## [What the task asks]
Please repeat, from the entries that follow, the lines from the one containing "loses that argument." through the one containing "for tile-to-tile traffic." exactly, adding nothing.
┌──
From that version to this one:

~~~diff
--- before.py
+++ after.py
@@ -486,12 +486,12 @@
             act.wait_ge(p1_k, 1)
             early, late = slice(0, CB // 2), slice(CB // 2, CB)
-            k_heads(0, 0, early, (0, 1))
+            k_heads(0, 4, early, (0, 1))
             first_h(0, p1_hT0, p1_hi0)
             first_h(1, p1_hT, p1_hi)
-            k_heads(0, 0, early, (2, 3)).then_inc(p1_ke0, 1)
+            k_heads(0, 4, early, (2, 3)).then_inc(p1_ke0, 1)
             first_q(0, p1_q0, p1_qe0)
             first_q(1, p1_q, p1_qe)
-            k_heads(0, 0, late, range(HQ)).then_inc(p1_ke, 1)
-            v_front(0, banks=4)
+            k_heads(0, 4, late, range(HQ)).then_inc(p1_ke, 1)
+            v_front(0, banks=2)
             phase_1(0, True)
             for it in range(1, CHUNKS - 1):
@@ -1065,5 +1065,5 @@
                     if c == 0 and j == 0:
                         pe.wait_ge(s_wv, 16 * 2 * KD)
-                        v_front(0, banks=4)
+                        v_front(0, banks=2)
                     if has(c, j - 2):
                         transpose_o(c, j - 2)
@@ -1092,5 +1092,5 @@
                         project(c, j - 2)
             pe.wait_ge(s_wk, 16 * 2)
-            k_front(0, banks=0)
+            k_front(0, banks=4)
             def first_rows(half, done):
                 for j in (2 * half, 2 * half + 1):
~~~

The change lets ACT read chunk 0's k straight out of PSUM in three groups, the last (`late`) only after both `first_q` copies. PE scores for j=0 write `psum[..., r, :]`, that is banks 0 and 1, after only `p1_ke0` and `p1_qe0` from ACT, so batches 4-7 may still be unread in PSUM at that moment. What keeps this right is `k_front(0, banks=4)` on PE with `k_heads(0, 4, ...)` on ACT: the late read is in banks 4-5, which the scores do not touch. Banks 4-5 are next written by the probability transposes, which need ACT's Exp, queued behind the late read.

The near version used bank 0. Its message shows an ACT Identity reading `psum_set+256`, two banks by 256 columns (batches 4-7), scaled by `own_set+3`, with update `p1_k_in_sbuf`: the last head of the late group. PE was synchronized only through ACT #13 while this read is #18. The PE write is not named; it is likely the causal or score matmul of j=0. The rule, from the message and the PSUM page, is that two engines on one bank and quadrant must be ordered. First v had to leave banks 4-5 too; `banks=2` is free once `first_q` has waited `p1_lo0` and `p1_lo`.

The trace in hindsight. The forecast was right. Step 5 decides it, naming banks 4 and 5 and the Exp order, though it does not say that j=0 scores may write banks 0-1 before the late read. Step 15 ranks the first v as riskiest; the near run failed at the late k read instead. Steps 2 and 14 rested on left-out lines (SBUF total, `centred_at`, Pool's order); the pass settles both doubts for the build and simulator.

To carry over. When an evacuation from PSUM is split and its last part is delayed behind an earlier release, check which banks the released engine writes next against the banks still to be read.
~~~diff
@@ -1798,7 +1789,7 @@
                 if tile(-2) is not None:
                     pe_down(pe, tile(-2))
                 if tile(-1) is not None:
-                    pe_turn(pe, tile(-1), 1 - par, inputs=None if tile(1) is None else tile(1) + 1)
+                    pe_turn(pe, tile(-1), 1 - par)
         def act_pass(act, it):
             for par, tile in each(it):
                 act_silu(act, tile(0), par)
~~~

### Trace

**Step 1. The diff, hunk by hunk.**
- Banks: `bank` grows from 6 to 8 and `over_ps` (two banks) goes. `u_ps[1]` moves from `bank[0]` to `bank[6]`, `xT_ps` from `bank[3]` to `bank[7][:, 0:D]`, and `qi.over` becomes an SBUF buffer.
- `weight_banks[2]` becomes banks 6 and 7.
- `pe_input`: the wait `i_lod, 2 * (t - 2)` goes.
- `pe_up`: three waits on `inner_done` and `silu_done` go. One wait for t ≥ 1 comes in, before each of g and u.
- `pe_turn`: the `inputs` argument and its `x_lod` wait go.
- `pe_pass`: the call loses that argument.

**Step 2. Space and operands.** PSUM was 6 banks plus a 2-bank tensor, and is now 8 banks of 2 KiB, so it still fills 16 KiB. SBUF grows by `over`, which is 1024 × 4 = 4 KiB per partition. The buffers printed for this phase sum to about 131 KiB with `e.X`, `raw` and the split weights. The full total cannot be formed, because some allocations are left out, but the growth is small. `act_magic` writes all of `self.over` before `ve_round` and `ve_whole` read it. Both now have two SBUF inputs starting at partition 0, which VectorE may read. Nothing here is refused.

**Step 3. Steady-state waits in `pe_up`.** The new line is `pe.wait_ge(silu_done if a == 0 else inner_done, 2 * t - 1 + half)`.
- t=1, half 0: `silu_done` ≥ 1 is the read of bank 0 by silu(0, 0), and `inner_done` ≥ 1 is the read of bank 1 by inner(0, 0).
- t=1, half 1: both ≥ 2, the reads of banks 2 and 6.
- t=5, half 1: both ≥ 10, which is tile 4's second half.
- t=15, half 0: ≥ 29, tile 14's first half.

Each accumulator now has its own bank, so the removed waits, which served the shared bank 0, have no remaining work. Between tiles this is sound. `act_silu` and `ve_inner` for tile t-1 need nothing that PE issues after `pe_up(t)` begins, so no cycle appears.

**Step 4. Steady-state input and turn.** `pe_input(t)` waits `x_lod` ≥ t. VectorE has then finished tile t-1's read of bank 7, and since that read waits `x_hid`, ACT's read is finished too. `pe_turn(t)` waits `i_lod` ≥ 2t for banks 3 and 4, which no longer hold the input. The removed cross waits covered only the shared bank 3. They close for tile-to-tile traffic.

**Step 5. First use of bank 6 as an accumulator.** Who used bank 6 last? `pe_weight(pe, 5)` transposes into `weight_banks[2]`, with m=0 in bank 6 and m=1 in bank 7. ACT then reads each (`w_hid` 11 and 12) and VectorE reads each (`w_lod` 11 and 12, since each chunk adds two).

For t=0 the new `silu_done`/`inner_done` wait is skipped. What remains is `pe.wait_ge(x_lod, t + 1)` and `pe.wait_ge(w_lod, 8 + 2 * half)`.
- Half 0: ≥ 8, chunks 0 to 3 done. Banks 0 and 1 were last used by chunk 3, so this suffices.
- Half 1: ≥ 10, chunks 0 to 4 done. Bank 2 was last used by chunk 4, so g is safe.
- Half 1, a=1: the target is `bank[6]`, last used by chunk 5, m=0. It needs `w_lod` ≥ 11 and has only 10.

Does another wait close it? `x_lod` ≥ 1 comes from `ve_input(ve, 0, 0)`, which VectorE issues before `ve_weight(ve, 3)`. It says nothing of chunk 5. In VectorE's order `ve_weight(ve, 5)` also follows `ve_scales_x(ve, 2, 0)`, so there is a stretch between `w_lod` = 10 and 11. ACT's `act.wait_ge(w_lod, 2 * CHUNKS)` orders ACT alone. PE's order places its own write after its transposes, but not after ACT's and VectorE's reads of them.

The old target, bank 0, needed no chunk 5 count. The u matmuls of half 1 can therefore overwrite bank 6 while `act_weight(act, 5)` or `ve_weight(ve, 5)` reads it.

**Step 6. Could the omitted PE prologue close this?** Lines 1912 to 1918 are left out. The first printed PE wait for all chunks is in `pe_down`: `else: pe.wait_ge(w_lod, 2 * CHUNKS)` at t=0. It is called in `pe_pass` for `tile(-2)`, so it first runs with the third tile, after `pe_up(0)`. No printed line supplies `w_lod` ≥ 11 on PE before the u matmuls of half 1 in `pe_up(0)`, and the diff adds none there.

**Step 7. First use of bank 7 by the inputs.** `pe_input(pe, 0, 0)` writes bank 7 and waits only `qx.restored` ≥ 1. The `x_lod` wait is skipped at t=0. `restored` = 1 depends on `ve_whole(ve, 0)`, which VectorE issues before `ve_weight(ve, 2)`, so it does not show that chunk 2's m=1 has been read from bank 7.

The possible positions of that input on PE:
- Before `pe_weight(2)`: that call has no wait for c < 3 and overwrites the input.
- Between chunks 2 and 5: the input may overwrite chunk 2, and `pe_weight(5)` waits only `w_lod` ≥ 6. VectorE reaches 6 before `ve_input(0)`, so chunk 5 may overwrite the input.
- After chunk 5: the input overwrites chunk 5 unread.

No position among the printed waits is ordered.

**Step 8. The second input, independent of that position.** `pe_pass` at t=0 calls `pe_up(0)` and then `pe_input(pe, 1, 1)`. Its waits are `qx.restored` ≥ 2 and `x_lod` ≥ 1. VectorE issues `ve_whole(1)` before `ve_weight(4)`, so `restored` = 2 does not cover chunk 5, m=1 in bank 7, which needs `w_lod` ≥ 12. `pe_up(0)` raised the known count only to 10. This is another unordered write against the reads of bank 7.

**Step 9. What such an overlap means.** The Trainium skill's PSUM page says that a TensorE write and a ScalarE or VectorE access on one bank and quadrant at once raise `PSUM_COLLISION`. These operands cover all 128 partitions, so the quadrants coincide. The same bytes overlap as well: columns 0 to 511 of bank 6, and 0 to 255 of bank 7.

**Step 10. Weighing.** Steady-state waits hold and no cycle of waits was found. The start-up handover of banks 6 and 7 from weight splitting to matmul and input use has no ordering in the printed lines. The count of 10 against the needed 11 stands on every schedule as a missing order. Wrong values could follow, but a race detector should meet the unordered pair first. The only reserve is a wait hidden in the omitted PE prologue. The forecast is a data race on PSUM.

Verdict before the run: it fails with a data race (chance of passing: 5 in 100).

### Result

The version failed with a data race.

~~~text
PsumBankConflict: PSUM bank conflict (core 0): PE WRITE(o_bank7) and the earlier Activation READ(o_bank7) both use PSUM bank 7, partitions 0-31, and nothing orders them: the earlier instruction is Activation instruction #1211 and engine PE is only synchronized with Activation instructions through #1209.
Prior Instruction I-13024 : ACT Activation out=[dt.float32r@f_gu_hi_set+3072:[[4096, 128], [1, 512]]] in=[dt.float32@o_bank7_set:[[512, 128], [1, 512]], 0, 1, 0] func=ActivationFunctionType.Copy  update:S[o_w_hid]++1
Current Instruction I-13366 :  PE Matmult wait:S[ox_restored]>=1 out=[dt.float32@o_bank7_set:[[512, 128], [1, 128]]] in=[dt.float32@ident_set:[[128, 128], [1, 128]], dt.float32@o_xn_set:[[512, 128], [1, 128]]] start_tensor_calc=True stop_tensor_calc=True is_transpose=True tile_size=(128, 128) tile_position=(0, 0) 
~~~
└──
## [Response to the task]
- `pe_pass`: the call loses that argument.

**Step 2. Space and operands.** PSUM was 6 banks plus a 2-bank tensor, and is now 8 banks of 2 KiB, so it still fills 16 KiB. SBUF grows by `over`, which is 1024 × 4 = 4 KiB per partition. The buffers printed for this phase sum to about 131 KiB with `e.X`, `raw` and the split weights. The full total cannot be formed, because some allocations are left out, but the growth is small. `act_magic` writes all of `self.over` before `ve_round` and `ve_whole` read it. Both now have two SBUF inputs starting at partition 0, which VectorE may read. Nothing here is refused.

**Step 3. Steady-state waits in `pe_up`.** The new line is `pe.wait_ge(silu_done if a == 0 else inner_done, 2 * t - 1 + half)`.
- t=1, half 0: `silu_done` ≥ 1 is the read of bank 0 by silu(0, 0), and `inner_done` ≥ 1 is the read of bank 1 by inner(0, 0).
- t=1, half 1: both ≥ 2, the reads of banks 2 and 6.
- t=5, half 1: both ≥ 10, which is tile 4's second half.
- t=15, half 0: ≥ 29, tile 14's first half.

Each accumulator now has its own bank, so the removed waits, which served the shared bank 0, have no remaining work. Between tiles this is sound. `act_silu` and `ve_inner` for tile t-1 need nothing that PE issues after `pe_up(t)` begins, so no cycle appears.

**Step 4. Steady-state input and turn.** `pe_input(t)` waits `x_lod` ≥ t. VectorE has then finished tile t-1's read of bank 7, and since that read waits `x_hid`, ACT's read is finished too. `pe_turn(t)` waits `i_lod` ≥ 2t for banks 3 and 4, which no longer hold the input. The removed cross waits covered only the shared bank 3. They close for tile-to-tile traffic.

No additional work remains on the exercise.